Extracted entries:
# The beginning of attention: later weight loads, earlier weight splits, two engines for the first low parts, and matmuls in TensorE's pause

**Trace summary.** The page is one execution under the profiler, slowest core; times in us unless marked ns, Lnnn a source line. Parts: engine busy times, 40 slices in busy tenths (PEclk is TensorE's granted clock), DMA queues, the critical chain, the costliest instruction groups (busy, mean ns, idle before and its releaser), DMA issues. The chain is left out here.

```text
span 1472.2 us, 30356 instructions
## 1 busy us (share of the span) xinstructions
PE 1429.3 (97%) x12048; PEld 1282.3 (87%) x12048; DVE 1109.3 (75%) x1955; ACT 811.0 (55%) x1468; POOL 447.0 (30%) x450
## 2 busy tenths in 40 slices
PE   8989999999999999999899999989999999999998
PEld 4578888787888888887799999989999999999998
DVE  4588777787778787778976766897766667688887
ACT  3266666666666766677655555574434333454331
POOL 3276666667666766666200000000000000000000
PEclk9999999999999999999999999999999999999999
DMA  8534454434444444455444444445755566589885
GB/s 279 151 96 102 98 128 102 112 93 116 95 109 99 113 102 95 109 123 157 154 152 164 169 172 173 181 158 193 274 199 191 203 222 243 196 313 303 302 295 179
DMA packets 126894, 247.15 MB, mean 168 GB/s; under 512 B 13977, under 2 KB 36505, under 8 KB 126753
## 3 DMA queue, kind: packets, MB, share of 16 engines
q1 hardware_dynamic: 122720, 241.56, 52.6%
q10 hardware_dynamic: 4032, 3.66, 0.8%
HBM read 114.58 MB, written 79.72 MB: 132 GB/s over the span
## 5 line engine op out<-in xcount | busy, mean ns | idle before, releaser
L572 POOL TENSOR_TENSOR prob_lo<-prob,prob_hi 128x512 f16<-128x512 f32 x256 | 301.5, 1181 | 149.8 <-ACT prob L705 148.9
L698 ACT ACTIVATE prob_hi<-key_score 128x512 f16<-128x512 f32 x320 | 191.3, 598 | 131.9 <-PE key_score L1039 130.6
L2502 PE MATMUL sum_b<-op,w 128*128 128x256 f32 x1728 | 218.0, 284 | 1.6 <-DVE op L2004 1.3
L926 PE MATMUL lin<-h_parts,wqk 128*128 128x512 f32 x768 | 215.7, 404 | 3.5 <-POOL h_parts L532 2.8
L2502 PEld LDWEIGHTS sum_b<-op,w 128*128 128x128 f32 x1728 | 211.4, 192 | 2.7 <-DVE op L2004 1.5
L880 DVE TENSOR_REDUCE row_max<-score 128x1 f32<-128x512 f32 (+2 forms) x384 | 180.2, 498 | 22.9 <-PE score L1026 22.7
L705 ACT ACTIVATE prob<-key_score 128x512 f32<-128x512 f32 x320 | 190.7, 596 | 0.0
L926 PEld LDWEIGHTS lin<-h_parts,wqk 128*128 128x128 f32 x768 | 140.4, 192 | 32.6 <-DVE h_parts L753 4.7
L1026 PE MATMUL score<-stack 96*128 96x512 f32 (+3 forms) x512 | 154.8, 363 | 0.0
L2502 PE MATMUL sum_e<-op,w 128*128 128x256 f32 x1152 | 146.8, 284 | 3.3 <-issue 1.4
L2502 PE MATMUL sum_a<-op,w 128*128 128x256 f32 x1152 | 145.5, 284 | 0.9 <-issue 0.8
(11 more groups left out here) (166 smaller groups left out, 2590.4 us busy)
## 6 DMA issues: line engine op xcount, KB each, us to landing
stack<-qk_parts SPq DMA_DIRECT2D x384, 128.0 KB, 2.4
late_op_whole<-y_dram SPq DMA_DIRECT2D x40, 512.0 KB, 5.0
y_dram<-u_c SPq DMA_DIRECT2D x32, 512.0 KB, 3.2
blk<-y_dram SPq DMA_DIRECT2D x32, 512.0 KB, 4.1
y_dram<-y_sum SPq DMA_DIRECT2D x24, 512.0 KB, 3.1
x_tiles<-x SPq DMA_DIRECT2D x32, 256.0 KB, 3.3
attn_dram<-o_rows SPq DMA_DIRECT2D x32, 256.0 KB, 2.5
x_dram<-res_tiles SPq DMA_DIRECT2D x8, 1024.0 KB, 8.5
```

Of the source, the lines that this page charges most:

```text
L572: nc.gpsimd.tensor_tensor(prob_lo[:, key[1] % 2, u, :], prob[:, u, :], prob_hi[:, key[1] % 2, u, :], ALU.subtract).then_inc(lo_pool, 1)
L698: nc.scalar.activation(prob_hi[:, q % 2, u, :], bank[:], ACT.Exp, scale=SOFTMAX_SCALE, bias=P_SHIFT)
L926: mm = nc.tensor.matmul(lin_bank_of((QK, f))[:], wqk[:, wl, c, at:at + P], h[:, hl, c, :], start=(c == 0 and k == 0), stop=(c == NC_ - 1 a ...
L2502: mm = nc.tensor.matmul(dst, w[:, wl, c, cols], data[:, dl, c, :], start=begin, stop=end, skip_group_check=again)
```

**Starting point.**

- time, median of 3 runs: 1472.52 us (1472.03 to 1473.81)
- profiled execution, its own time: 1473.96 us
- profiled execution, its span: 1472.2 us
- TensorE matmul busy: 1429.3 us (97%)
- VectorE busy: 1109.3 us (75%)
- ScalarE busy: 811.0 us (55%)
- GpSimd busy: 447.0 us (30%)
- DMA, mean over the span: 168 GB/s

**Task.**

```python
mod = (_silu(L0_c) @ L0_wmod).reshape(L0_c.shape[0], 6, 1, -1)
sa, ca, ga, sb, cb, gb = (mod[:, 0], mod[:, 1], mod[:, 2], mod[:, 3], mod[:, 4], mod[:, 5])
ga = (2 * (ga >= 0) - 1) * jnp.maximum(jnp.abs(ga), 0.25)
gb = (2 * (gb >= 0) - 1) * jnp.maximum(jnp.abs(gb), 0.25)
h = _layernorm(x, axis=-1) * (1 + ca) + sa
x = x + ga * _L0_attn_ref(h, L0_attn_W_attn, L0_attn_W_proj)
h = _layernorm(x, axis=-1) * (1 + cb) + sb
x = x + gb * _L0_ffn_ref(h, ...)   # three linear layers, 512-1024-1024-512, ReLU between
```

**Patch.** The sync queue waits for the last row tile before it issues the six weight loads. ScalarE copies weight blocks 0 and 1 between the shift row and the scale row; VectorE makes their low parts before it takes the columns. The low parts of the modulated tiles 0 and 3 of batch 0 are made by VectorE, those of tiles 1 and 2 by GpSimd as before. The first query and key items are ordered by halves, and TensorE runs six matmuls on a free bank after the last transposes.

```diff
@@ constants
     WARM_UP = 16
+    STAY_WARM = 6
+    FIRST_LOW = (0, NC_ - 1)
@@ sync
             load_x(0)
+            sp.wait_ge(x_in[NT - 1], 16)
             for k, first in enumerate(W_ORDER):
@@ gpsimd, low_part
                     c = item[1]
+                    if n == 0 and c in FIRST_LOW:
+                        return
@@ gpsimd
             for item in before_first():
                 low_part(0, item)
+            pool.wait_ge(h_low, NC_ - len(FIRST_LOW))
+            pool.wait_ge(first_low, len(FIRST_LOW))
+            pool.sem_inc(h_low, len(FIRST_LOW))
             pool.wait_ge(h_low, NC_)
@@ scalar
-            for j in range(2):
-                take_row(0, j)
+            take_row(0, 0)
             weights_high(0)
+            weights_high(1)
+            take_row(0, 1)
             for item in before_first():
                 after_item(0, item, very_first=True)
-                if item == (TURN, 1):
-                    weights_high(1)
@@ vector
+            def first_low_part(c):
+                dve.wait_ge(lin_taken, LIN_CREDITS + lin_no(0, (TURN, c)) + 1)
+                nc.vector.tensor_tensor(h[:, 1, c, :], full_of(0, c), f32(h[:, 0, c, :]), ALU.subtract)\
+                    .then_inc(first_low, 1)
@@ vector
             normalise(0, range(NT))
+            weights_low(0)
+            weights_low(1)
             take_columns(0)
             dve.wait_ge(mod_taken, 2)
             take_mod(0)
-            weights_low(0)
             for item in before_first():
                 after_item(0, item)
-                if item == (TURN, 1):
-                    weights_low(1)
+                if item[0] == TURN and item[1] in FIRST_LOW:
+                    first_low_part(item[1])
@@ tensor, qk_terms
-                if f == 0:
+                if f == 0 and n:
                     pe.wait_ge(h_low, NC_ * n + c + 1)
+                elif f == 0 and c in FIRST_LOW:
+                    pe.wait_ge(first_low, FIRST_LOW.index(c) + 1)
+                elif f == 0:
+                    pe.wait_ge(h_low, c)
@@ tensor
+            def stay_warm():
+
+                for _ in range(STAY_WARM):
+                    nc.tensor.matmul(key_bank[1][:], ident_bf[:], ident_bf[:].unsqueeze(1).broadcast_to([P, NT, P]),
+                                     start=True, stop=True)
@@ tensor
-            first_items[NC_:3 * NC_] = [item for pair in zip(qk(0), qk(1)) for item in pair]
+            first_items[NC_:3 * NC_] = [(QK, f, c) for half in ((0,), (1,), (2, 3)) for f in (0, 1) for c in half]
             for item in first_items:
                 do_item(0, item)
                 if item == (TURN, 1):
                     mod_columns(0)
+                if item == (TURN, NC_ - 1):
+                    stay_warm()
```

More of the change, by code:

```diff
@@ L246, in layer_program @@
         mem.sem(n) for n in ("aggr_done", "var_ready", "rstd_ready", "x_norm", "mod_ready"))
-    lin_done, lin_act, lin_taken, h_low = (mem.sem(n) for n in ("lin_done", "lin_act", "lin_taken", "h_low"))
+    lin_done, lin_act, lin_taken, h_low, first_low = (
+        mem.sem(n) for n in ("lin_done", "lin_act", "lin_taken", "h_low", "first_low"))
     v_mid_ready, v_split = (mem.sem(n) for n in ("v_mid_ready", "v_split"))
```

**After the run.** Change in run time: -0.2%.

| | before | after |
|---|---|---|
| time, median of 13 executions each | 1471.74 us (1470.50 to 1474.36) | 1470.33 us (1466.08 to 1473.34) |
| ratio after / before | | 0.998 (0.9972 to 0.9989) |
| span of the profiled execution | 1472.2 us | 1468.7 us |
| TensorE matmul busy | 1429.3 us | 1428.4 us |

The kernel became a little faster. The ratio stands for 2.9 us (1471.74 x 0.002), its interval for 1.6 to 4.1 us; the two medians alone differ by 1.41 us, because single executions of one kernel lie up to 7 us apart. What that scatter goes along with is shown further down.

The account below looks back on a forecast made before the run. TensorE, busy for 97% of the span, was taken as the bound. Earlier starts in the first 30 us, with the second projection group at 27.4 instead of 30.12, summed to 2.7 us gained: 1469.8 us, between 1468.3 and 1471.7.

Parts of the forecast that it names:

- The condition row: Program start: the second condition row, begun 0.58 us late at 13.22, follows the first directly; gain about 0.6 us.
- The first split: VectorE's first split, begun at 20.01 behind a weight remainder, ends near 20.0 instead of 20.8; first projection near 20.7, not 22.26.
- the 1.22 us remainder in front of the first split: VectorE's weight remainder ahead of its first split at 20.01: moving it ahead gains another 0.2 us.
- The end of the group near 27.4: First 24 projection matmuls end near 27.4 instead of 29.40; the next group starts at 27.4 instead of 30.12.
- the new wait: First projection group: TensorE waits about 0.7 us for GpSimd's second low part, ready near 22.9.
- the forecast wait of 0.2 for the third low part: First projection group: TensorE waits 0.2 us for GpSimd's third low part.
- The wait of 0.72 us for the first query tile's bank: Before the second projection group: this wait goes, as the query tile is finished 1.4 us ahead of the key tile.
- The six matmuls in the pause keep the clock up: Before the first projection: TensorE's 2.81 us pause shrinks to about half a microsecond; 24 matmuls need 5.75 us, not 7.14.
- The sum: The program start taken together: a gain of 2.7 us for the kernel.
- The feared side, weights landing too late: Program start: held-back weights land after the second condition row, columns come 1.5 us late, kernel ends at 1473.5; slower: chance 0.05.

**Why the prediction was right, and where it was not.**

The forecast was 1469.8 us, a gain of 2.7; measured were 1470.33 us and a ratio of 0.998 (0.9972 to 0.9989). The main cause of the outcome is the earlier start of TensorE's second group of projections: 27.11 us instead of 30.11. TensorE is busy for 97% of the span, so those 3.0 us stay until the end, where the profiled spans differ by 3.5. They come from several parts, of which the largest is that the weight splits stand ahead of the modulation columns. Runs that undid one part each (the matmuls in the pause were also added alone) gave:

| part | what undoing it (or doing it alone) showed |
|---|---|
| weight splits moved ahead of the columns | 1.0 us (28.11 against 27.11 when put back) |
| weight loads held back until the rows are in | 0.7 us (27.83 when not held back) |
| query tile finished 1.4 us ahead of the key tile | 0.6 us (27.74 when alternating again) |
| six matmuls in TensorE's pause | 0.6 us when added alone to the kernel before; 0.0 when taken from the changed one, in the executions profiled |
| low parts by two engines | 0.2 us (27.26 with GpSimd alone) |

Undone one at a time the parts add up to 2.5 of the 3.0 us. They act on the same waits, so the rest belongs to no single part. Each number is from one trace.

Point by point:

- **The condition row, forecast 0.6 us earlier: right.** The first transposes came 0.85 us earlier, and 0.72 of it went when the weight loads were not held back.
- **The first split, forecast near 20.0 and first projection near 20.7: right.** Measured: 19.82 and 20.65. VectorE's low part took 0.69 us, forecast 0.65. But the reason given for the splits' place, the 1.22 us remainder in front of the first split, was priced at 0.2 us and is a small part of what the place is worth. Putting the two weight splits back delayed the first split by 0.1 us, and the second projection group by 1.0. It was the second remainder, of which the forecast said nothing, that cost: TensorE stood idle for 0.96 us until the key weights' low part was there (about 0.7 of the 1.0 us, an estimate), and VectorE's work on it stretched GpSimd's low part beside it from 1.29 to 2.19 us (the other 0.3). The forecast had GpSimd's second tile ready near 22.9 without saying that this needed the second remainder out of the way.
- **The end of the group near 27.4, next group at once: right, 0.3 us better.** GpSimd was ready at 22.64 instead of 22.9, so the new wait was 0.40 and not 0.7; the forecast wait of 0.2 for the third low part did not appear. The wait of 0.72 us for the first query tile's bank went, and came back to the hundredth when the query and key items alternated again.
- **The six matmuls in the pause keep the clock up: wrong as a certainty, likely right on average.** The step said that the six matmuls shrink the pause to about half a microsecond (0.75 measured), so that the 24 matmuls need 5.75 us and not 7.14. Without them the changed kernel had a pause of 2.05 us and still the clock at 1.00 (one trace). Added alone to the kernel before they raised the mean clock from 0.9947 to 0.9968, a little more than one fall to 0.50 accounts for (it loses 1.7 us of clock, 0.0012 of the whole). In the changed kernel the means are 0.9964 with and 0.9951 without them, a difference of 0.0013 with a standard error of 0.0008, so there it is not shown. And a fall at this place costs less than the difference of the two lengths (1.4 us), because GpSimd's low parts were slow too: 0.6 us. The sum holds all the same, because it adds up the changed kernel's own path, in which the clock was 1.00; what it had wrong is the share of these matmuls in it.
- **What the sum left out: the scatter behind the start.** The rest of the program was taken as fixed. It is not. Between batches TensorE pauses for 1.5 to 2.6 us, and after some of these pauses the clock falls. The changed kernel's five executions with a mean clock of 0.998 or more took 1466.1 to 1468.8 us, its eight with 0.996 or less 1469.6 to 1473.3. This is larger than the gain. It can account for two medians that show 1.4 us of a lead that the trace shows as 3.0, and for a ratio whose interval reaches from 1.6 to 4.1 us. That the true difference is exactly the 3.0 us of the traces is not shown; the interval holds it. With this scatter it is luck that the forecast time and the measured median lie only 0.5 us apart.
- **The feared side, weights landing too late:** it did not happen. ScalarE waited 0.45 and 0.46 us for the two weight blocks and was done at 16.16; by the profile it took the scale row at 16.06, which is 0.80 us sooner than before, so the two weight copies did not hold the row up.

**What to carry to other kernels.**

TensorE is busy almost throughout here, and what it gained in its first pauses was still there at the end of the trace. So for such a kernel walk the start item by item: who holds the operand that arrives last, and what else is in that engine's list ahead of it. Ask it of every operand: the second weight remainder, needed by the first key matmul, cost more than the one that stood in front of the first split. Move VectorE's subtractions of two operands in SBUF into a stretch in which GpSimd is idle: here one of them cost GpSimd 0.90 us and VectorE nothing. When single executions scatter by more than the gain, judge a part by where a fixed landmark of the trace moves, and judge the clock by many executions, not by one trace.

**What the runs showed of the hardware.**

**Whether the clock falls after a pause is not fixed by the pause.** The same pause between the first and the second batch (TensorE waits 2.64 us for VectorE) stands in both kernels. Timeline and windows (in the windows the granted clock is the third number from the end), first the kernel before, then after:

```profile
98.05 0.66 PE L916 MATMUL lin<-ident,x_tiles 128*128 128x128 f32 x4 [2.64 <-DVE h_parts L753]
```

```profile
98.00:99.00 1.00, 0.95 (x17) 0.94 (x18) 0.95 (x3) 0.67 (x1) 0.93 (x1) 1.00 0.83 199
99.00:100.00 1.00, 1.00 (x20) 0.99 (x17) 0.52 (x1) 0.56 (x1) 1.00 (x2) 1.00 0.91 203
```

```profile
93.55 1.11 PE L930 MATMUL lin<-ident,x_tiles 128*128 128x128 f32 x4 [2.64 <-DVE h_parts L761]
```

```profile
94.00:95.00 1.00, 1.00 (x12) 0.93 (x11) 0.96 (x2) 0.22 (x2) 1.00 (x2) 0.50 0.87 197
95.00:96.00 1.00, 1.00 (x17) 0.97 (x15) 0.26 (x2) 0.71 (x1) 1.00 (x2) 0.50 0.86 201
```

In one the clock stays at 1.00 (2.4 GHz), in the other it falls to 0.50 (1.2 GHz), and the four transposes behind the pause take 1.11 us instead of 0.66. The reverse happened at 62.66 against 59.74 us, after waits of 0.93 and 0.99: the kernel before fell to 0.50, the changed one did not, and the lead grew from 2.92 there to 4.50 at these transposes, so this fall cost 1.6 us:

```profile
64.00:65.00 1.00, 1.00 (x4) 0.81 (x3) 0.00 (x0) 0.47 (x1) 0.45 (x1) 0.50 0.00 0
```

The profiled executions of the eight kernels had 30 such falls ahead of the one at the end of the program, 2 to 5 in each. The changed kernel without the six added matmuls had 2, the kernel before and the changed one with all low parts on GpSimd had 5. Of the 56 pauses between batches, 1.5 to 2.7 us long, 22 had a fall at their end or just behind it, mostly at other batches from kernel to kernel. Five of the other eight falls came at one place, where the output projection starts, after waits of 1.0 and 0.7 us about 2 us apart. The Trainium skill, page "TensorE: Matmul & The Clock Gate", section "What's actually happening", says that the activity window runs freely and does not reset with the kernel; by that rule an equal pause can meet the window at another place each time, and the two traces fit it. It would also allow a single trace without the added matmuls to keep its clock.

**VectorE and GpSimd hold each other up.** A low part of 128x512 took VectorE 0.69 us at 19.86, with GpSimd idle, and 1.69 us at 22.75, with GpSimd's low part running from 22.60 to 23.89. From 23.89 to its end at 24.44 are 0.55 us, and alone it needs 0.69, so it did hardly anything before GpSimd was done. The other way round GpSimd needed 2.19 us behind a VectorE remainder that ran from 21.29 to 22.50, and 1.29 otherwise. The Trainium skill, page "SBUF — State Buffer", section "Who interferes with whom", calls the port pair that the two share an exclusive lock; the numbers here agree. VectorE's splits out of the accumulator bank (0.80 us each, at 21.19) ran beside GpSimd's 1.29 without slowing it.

Instructions for the task: Only lines that include "axis" belong in the answer; return them from the entries above.

Solved exercise:
h = _layernorm(x, axis=-1) * (1 + ca) + sa
h = _layernorm(x, axis=-1) * (1 + cb) + sb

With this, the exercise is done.